Es probable que cuando ensambló ese monstruo bifronte ella haya recordado aquella frase con la que Alfredo Yabrán resumía su cosmovisión: “El poder es impunidad”. A la luz de esta tesis, recuperar el poder era para ella, lisa y llanamente, liberarse de sus causas. Por eso les dijo a los jueces, con soberbia: “A mí me absolvió el pueblo”, como si los votos pudieran abolir las pruebas de cargo. Confundió deliberadamente democracia con república. Para los populistas no hay división de poderes porque los poderes son fácticos, no institucionales. Para ellos las formalidades constitucionales son pruritos burgueses. Solo bajo esta lógica puede entenderse que la Argentina apoyara, con escandalosa naturalidad diplomática, al golpista Pedro Castillo, que el último 7 de diciembre había disuelto el Congreso peruano convirtiéndose en un dictador. El voto para los populistas disuelve la distancia entre la ley y el deseo brutal del gobernante. El golpismo no es una veta conjetural, sino su razón de ser. El que gana pasa a encarnar toda la democracia, con lo cual la saquea. Los siguientes objetivos son inevitables: adueñarse de los medios periodísticos, de la calle y de los tribunales.
Este manual populista tropezó con la condena a seis años de prisión. Así como el sistema norteamericano probó ser extraordinariamente eficaz en el caso Watergate, primero, y frente a los arrebatos de Trump, más tarde, nuestra Justicia resistió heroicamente. La sentencia del tribunal y la posterior reacción sanguínea de la condenada expresan en toda su hondura el fracaso del artefacto inaugurado con aquel tuit ya legendario. Falló en parte porque el sistema aún tiene anticuerpos y en parte porque el personaje elegido, Alberto Fernández, es una mascota arisca: entrega y retacea.
Las candidaturas testimoniales o la reciente división del bloque de senadores para tener un miembro más en el Consejo de la Magistratura dan cuenta de cómo el kirchnerismo se constituye como un sistemático dispositivo de fraude.
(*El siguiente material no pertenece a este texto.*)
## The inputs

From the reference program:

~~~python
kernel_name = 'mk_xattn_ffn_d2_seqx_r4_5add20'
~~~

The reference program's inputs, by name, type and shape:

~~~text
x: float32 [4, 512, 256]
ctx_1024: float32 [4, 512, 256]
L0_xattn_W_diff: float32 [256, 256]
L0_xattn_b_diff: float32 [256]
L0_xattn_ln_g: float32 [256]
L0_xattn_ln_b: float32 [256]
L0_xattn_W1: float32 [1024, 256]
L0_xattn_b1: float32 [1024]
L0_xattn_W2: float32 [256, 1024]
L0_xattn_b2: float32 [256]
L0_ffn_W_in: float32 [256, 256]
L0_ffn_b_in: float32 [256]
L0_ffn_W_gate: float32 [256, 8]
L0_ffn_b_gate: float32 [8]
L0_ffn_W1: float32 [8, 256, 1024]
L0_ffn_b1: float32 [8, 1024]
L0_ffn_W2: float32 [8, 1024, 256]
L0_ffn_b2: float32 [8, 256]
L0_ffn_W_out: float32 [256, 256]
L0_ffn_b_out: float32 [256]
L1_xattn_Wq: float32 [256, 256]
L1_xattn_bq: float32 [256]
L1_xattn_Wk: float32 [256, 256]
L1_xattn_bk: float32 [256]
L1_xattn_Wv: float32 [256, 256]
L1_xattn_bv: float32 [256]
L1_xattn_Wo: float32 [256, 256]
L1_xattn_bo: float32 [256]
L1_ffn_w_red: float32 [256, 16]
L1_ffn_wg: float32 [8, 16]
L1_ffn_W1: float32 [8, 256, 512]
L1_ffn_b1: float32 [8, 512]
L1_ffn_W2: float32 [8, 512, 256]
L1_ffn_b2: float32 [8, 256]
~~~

Se inscribe cómodamente en la tradición antirrepublicana del peronismo canónico, que cambió la Constitución sin las mayorías necesarias o urdió un sistema de circunscripción uninominal trazando los distritos de modo tal de erradicar la oposición. El experimento de agazaparse detrás de Alberto Fernández es una estafa químicamente pura disfrazada de coalición electoral. El ardid y la irracionalidad parecen ser la molécula última de la argentinidad populista, simbolizada en un modelo que debemos archivar: “la mano de Dios” y los amuletos entre los dedos de los técnicos. El reciente triunfo de un seleccionado de fútbol cuyo paradigma, encarnado por Messi y Scaloni, es justamente inverso, el esfuerzo y la organización rigurosos, alienta la esperanza de que estemos frente una epifanía, una posibilidad histórica de cambio. En la escena de la madrugada de Ezeiza en la cual el ministro Eduardo de Pedro quedó desairado cuando Messi pasó por delante sin siquiera mirarlo hay un choque de dos culturas: el país de la trampa, que agoniza, y el del trabajo, que asoma.